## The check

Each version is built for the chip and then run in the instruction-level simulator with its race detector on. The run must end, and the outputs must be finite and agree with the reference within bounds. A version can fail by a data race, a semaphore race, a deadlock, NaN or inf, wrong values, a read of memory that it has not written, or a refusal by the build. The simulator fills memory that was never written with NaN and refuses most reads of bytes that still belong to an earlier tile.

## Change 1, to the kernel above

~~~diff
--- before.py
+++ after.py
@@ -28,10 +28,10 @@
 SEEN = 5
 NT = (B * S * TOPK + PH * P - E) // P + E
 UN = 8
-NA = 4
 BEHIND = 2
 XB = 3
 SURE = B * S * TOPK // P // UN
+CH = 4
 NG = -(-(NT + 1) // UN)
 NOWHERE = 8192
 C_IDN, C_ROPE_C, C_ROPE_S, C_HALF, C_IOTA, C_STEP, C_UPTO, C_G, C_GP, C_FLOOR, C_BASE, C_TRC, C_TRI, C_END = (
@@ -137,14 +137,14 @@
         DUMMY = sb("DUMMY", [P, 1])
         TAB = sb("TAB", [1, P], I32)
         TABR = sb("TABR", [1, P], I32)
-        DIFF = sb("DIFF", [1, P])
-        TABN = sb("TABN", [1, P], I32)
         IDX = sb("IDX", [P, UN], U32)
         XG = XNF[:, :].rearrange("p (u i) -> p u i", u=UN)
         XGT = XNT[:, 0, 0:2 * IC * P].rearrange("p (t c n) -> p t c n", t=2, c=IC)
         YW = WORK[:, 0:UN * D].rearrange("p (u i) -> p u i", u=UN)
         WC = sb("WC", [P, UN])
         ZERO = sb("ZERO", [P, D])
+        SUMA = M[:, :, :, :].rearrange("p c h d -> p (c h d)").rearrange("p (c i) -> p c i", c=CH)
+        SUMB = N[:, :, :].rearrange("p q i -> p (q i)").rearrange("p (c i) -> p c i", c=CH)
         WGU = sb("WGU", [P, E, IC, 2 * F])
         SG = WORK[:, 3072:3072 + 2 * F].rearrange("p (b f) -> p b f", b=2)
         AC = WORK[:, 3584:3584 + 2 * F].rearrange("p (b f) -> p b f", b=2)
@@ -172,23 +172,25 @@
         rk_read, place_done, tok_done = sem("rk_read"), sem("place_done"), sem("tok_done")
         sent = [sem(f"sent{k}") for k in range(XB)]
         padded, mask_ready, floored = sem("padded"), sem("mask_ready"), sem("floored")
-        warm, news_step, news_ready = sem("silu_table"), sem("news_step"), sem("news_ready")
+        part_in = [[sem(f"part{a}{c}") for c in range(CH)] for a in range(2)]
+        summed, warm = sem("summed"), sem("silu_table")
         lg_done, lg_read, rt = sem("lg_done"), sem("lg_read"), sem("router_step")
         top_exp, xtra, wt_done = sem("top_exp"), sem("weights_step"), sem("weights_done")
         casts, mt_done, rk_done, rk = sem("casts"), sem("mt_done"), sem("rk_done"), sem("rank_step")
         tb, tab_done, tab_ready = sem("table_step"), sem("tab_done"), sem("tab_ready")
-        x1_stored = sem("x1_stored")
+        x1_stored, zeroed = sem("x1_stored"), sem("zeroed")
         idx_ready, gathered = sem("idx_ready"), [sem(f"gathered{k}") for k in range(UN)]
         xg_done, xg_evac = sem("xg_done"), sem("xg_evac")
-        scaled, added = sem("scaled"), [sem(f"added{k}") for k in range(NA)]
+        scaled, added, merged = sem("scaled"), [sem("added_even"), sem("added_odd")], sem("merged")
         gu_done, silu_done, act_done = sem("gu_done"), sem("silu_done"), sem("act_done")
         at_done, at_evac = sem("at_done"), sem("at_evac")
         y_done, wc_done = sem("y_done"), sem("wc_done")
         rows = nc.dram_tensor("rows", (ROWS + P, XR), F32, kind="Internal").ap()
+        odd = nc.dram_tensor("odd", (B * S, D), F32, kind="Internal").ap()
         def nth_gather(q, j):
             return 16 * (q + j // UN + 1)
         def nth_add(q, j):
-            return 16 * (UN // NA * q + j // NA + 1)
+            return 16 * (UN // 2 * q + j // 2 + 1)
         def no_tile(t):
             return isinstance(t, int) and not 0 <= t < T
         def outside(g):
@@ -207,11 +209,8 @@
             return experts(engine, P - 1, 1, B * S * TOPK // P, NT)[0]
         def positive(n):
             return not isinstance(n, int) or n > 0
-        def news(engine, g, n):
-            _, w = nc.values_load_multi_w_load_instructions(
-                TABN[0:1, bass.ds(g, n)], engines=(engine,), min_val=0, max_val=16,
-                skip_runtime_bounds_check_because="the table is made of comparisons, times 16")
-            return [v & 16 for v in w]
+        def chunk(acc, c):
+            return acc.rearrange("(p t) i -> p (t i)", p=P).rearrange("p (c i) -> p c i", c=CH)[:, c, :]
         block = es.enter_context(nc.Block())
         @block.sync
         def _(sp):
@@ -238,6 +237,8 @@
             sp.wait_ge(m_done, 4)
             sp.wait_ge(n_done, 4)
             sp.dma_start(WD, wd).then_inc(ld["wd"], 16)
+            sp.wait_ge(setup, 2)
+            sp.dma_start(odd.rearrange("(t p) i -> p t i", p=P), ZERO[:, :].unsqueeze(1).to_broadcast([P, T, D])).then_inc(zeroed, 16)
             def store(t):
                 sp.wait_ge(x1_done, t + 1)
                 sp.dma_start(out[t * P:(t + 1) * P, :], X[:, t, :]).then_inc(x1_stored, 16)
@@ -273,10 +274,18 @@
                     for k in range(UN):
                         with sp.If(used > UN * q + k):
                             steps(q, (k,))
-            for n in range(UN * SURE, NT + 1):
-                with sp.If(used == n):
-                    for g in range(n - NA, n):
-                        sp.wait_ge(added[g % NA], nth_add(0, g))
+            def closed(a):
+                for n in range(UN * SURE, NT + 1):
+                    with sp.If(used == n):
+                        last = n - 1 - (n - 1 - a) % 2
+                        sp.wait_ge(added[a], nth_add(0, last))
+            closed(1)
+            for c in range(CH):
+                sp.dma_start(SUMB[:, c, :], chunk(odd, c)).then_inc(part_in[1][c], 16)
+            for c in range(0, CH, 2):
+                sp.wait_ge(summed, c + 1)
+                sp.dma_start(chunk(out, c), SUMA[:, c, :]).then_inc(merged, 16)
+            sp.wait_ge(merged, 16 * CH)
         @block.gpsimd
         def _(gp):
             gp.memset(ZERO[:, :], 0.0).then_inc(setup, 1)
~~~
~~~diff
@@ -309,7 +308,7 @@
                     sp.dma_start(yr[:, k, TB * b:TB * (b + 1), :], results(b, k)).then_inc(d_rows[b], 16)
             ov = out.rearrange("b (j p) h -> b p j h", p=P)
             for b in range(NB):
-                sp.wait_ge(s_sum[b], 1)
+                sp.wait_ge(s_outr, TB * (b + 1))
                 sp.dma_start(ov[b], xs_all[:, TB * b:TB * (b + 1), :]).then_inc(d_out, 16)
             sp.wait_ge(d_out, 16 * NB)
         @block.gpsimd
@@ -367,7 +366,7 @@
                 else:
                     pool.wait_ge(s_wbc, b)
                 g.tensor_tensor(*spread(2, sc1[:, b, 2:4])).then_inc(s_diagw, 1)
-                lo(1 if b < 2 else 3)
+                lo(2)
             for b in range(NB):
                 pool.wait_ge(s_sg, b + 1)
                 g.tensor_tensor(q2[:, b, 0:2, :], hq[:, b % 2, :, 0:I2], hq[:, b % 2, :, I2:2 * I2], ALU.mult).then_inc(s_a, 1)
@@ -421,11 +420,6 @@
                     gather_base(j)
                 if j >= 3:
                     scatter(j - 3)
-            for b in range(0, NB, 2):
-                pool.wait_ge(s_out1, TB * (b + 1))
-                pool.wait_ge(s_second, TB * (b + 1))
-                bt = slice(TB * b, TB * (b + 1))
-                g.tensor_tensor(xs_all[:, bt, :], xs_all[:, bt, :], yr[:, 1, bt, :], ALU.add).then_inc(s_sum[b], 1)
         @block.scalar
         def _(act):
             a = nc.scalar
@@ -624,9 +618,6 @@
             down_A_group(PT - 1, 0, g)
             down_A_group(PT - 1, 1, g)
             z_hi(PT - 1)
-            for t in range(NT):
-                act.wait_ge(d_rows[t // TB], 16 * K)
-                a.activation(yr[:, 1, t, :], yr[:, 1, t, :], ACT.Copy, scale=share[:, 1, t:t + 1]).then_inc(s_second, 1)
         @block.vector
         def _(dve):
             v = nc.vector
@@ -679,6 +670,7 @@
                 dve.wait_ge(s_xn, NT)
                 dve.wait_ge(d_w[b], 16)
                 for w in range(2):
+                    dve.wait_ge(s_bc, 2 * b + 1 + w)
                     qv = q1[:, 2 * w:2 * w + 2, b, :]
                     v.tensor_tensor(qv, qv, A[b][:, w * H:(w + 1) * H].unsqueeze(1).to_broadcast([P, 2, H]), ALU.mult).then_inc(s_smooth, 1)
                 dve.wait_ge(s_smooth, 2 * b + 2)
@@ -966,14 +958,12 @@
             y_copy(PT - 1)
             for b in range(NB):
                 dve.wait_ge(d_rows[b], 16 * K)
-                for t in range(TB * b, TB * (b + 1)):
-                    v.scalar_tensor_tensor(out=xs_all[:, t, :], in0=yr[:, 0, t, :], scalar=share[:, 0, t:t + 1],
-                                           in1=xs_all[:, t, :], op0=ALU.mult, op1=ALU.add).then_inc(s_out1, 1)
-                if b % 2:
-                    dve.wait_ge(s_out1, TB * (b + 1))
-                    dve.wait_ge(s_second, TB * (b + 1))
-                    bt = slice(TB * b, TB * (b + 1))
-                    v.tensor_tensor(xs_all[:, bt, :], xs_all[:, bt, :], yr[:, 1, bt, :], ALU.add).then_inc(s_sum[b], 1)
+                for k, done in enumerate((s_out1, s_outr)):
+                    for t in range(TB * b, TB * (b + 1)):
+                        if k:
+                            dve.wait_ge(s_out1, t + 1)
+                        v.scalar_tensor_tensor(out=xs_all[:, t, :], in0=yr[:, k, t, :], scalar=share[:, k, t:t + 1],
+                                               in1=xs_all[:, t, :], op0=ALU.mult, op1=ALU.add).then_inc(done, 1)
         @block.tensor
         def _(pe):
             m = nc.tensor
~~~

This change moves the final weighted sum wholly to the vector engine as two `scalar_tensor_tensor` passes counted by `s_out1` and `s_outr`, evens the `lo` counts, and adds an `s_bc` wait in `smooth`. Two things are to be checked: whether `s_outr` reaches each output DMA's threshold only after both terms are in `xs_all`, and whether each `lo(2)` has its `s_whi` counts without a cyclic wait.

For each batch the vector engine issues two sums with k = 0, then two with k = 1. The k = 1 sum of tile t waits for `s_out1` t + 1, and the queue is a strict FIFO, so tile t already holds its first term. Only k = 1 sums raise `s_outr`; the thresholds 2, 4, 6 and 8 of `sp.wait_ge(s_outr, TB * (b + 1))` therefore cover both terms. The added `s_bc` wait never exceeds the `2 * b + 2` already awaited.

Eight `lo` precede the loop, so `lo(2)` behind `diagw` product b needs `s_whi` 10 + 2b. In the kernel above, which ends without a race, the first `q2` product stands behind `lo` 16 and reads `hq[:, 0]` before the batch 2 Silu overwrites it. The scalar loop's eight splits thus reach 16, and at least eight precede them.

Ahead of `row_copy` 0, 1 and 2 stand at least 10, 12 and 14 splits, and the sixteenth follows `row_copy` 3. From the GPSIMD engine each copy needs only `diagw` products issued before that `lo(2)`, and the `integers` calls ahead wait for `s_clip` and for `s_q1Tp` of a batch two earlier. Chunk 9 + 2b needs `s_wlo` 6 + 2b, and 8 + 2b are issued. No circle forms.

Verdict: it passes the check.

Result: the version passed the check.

=-=-=-=-=

ACTIVITY
Output, unchanged, only the lines from the one that holds "No circle forms." through the last line of the material above.

PROBLEM SOLUTION
Ahead of `row_copy` 0, 1 and 2 stand at least 10, 12 and 14 splits, and the sixteenth follows `row_copy` 3. From the GPSIMD engine each copy needs only `diagw` products issued before that `lo(2)`, and the `integers` calls ahead wait for `s_clip` and for `s_q1Tp` of a batch two earlier. Chunk 9 + 2b needs `s_wlo` 6 + 2b, and 8 + 2b are issued. No circle forms.

Verdict: it passes the check.

Result: the version passed the check.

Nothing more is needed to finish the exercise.